Wednesday, January 18, 2017

Can we tell when unification works? - Some answers.

This time, the following is a guest entry by one of my PhD students, Pascal Törek, writing about the most recent results of his research, especially our paper.

Some time ago the editor of this blog, offered me to write about my PhD research here. Since now I gained some insight and collected first results, I think this is the best time to do so.

In a previous blog entry, Axel explained what I am working on and which questions we try to answer. The most important one was: “Does the miracle repeat itself for a unified theory?”. Before I answer this question and explain what is meant by “miracle”, I want to recap some things.

The first thing I want to clarify is, what a unified or a grand unified theory is. The standard model of particle physics describes all the interactions (neglecting gravity) between elementary particles. Those interactions or forces are called strong, weak and electromagnetic force. All these forces or sectors of the standard model describe different kinds of physics. But at very high energies it could be that these three forces are just different parts of one unified force. Of course a theory of a unified force should also be consistent with what has already been measured. What usually comes along in such unified scenarios is that next to the known particles of the standard model, additional particles are predicted. These new particles are typically very heavy and thus makes them very hard to detect in experiments in the near future (if one of those unified theories really describes nature).

What physicists often use to make predictions in an unified theory is perturbation theory. But here comes the hook: what one does in this framework is to do something really arbitrarily, namely to fix a so-called “gauge”. This rather technical term just means that we have to use a mathematical trick to make calculations easier. Or to be more precise, we have to use that trick to even perform a calculation in perturbation theory in those kinds of theories which would be impossible otherwise.

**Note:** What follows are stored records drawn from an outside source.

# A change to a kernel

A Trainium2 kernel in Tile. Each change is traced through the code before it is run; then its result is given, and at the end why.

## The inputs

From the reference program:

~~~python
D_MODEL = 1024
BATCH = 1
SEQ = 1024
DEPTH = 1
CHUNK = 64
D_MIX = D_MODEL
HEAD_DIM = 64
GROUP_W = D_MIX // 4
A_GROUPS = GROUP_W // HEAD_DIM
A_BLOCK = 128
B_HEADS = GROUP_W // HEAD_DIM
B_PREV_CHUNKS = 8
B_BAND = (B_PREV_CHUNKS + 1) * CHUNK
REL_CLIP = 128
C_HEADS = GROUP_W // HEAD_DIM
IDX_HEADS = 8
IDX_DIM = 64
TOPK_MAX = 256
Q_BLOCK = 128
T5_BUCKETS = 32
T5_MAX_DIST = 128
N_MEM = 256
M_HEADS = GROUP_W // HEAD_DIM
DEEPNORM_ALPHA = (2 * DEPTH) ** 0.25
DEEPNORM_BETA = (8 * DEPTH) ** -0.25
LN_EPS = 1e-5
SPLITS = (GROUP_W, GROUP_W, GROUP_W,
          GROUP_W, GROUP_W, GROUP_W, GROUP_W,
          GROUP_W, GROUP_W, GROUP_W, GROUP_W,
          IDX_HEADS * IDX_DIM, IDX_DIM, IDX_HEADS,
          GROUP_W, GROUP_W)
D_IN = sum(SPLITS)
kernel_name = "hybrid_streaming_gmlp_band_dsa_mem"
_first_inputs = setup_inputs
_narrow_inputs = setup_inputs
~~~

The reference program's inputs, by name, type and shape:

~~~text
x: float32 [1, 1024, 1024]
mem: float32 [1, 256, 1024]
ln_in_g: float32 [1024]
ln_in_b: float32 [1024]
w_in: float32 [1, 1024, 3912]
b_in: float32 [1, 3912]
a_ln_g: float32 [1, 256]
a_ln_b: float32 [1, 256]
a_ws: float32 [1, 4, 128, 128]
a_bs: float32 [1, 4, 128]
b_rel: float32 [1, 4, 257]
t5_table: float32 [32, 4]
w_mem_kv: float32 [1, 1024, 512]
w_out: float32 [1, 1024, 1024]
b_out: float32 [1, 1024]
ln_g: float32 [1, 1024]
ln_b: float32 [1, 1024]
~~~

Since nature does not care about this man-made choice, every quantity which could be measured in experiments must be independent of the gauge. But this is exactly how the elementary particles are treated in conventional perturbation theory, they depend on the gauge. An even more peculiar thing is that also the particle spectrum (or the number of particles) predicted by these kinds of theories depends on the gauge.
This problem appears already in the standard model: what we call the Higgs, W, Z, electron, etc. depends on the gauge. This is pretty confusing because those particles have been measured experimentally but should not have been observed like that if you take the theory serious. 

This contradiction in the standard model is resolved by a certain mechanism (the so-called “FMS mechanism”) which maps quantities which are independent of the gauge to the gauge-dependent objects. Those gauge-independent quantities are so called bound states. What you essentially do is to “glue” the gauge-dependent objects together in such a way that the result does not depended on the gauge. This exactly the miracle I wrote about in the beginning: one interprets something (gauge-dependent objects as e.g. the Higgs) as if it will be observable and you indeed find this something in experiments. The correct theoretical description is then in terms of bound states and there exists a one-to-one mapping to the gauge-dependent objects. This is the case in the standard model and it seems like a miracle that everything fits so perfectly such that everything works out in the end. The claim is that you see those bound states in experiments and not the gauge-dependent objects.

However, it was not clear if the FMS mechanism works also in a grand unified theory (“Does the miracle repeat itself?”). This is exactly what my research is about. Instead of taking a realistic grand unified theory we decided to take a so called “toy theory”. What is meant by that is that this theory is not a theory which can describe nature but rather covers the most important features of such kind of theory. The reason is simply that I use simulations for answering the question raised above and due to time constraints and the restricted resources a toy model is more feasible than a realistic model. By applying the FMS mechanism to the toy model I found that there is a discrepancy to perturbation theory, which was not the case in the standard model. In principle there were three possible outcomes: the mechanism works in this model and perturbation theory is wrong, the mechanism fails and perturbation theory gives the correct result or both are wrong. So I performed simulations to see which statement is correct and what I found is that only the FMS mechanism predicts the correct result and perturbation theory fails. As a theoretician this result is very pleasing since we like to have nature independent of a arbitrarily chosen gauge.

The question you might ask is: “What is it good for?” Since we know that the standard model is not the theory which can describe everything, we look for theories beyond the standard model as for instance grand unified theories. There are many of these kinds of theories on the market and there is yet no way to check each of them experimentally. What one can do now is to use the FMS mechanism to rule some of them out. This is done by, roughly speaking, applying the mechanism to the theory you want to look at, count the number of particles predicted by the mechanism, compare it to the number particles of the standard model. If there are more the theory is probably a good candidate to study and if not you can throw it away.

Right now Axel, a colleague from Jena University, and myself look at more realistic grand unified theories and try to find general features concerning the FMS mechanism. I am sure Axel or maybe myself keep you updated on this topic.